Adalet prensibine gelindiğinde bunun ahlâka konu oluşu, Kâdî’nın adalet tanımıyla anlaşılır. Kâdî’ya göre Tanrı’nın adil oluşu O’nun hakkında şu hususları içerir: “O’nun tüm fiillerinin iyi olması, kötü olanı yapmaması ve kendisi için vacip olanı yapmamasının düşünülememesi, bildirdiği şeyde yalan söylememesi, verdiği hükümde zorbalıkta bulunmaması, müşriklerin çocuklarına babalarından dolayı azap etmemesi, yalancıların elinde mucize meydana getirmemesi, kulları güçlerinin yetmediği ve bilmedikleri şeylerle sorumlu tutmaması, aksine, sorumlu tuttuğu şeye onları kâdir kılması, sorumlu tuttuğu şeyin niteliğini onlara bildirmesi ve buna ilişkin onlara yol göstermesi, onlara helak olanın kendilerine açıklanmış olmasına rağmen helak olduğunu, hayat bulanların da kendilerine gelen açıklamayla hayat bulduğunu açıklaması ve sorumlu olan kişi sorumlu olup sonra sorumlu olduğu şeyi sorumlu olduğu şekilde yerine getirdiğinde kesinlikle sevabını alacağı” (Kâdî, 2013, c. 2, s. 217) Zikredilen maddelere bakıldığında hepsinin, Tanrı’nın kötü olanı yapmayacağı esası etrafında kümelendiği görülür. İradî fiil olarak kötü fiillerin sadece insandan sadır olduğu göz önünde bulundurulduğunda, adalet esasının insanın fiilleriyle alakalı olduğunu anlamak zor değildir. Kâdî’ya göre Tanrı insanın fiillerinin yaratıcısı değildir. Zira bir fiilin yalnızca bir faili olabilir. Bu nedenle bir fiile birden fazla failin ilişmesini öngören kesp teorisi makul değildir. İnsan fiillerini onlarda tekleşerek meydana getirir (ihdâs). Kâdî bu noktada kendisine kadar gelen gelenekte kullanılan “îcâd” ve “halk” yerine “ihdâs” tabirini teknik olarak daha isabetli bulur ve kullanır. Kâdî’ya göre Tanrı’nın insanın fiillerini yaratmasındaki problem; birincisi, insanın fiillerinde kötülükler bulunması ve Tanrı’nın tüm fiillerinin iyi olması nedeniyle kötüyü yaratmasının söz konusu olmaması, ikincisi ise, bir fiilin yalnızca bir faile ait olması gerektiği kabulüne bağlı olarak Tanrı’nın insanın fiillerini yaratması halinde insanı yapmadığı şeyden sorumlu tutmasının gerekmesi, bunun ise O’nun hikmetiyle uyuşmaması şeklinde özetlenebilir (Bu konudaki ayrıntılı tartışmalar için bkz. Erel, 2016, s. 63-159).

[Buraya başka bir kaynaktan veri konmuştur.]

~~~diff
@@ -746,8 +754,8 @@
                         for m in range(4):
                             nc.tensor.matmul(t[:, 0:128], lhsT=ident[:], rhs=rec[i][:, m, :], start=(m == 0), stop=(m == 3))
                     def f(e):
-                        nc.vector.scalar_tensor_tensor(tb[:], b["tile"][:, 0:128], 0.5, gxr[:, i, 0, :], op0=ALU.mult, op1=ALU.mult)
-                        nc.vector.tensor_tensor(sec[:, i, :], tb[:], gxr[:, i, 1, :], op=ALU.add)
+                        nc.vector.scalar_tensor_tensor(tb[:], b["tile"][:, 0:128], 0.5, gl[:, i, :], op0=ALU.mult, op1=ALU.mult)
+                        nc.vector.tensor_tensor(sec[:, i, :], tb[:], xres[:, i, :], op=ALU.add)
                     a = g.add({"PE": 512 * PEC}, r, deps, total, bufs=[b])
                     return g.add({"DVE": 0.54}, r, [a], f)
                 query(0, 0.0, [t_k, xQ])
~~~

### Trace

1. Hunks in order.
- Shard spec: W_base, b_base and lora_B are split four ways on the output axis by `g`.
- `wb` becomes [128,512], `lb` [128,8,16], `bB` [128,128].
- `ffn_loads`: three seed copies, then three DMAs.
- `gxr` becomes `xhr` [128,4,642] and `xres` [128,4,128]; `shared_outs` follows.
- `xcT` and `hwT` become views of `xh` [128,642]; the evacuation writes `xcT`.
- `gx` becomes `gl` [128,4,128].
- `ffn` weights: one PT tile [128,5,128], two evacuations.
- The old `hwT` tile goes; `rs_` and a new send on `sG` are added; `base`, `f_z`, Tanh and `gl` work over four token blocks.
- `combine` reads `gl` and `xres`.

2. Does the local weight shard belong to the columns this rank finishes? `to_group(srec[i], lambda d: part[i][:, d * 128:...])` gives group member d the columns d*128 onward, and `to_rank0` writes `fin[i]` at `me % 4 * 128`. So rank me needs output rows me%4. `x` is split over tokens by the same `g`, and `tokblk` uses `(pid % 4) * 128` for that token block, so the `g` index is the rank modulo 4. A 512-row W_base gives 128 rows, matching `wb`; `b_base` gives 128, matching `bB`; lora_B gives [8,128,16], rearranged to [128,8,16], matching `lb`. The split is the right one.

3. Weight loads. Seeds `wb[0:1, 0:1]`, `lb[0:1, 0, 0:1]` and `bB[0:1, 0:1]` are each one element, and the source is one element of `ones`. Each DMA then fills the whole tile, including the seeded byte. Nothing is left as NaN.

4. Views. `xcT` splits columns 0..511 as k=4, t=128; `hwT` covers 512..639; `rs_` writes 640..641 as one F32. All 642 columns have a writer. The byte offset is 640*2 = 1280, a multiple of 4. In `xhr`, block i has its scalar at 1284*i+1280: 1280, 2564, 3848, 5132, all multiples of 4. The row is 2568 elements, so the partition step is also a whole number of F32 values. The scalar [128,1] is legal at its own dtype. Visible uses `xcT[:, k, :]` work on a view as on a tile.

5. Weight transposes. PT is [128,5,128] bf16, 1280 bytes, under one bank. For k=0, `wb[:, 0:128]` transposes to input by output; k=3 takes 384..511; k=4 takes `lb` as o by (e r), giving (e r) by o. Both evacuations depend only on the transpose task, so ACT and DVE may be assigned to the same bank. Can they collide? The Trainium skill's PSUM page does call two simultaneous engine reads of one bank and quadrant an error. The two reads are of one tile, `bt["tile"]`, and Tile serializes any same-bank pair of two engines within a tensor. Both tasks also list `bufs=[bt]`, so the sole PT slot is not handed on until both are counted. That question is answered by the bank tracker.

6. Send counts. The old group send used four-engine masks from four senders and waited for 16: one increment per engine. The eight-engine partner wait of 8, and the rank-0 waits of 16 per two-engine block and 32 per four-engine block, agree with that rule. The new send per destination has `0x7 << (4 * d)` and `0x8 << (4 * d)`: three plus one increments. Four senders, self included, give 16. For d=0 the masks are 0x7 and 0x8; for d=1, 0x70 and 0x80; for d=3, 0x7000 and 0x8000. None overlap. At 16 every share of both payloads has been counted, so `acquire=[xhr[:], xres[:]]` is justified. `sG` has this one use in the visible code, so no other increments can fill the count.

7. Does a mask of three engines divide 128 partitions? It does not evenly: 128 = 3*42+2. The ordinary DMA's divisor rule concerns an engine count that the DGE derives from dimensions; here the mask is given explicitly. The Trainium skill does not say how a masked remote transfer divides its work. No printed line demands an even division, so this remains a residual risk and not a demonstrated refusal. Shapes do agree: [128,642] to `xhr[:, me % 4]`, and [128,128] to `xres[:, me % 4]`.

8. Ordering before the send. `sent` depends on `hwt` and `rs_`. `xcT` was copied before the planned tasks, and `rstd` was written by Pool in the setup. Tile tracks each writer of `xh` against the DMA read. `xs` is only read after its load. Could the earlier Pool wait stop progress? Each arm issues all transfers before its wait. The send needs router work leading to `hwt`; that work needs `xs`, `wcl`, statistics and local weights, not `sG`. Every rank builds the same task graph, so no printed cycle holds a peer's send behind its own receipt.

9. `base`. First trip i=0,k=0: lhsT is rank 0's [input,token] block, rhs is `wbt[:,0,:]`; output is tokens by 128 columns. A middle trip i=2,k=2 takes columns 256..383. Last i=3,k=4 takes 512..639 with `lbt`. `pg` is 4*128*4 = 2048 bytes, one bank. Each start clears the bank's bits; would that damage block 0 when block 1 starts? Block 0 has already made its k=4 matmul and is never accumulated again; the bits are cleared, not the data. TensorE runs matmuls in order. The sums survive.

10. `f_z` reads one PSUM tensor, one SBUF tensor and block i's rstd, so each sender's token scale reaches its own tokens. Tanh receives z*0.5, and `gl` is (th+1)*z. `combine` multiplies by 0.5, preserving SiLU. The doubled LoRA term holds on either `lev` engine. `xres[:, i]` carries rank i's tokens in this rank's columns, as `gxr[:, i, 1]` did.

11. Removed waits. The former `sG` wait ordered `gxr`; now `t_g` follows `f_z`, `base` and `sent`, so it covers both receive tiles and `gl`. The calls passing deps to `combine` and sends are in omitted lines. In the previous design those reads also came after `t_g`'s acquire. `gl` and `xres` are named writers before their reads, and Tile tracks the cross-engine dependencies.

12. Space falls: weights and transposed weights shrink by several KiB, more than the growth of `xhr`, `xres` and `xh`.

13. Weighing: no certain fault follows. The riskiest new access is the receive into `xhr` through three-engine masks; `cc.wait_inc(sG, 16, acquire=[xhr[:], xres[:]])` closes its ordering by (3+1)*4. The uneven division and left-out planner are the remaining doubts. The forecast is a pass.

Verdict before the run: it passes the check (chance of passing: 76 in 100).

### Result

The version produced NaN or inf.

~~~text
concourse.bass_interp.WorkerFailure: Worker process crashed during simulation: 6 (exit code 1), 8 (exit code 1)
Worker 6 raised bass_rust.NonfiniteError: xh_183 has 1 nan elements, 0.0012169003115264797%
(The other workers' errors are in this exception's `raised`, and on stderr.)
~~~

Kâdî’nın diğer üç prensibi esasen adalet prensibine indirgemenin mümkün olduğunu kabul ettiği zikredilmişti. Üçüncü prensip va‘d ve va‘îddir. Kâdî’ya göre teknik anlamlarıyla va‘d “başkasına, kendisine bir faydanın geleceğini ya da ondan gelecekte bir zararın uzaklaştırılacağını içeren her haber”, va‘îd ise “başkasına, kendisine bir zararın geleceğini ve gelecekte bir faydayı kaçıracağını bildirmeyi içeren her haberdir.” (Kâdî, 2013, c. 1, s. 219). Bir önceki paragrafta alıntılanan uzun pasajda geçtiği üzere va‘d, “sorumlu olan kişi sorumlu olup sonra sorumlu olduğu şeyi sorumlu olduğu şekilde yerine getirdiğinde kesinlikle sevabını alacağı” ve bu noktada Tanrı’nın buna aykırı davranmasının düşünülemeyeceği, Kâdî’nın kendi ifadesiyle O’nun “verdiği hükümde zorbalıkta bulunmaması” anlamına gelirken va‘îd ise bunun tam karşıtı olarak sorumlu olan kişinin kendisi için vacip olanı yapmaması halinde azabı hak edeceği ve Tanrı’nın bunu uygulamaktan asla geri durmayacağıdır. Kâdî açısından Tanrı’nın va‘dinden dönmesi de va‘îdinden dönmesi de aynıdır. Her ikisi de Tanrı’nın hikmetiyle çelişir. Bu nedenle ona göre Tanrı’nın va‘îdinden dönmesi cömertlik kabul edilerek mümkün görülemez; zira bu, cömertliğin ötesinde, olsa olsa yalan olur (Kâdî, 2013, c. 1, s. 221-3).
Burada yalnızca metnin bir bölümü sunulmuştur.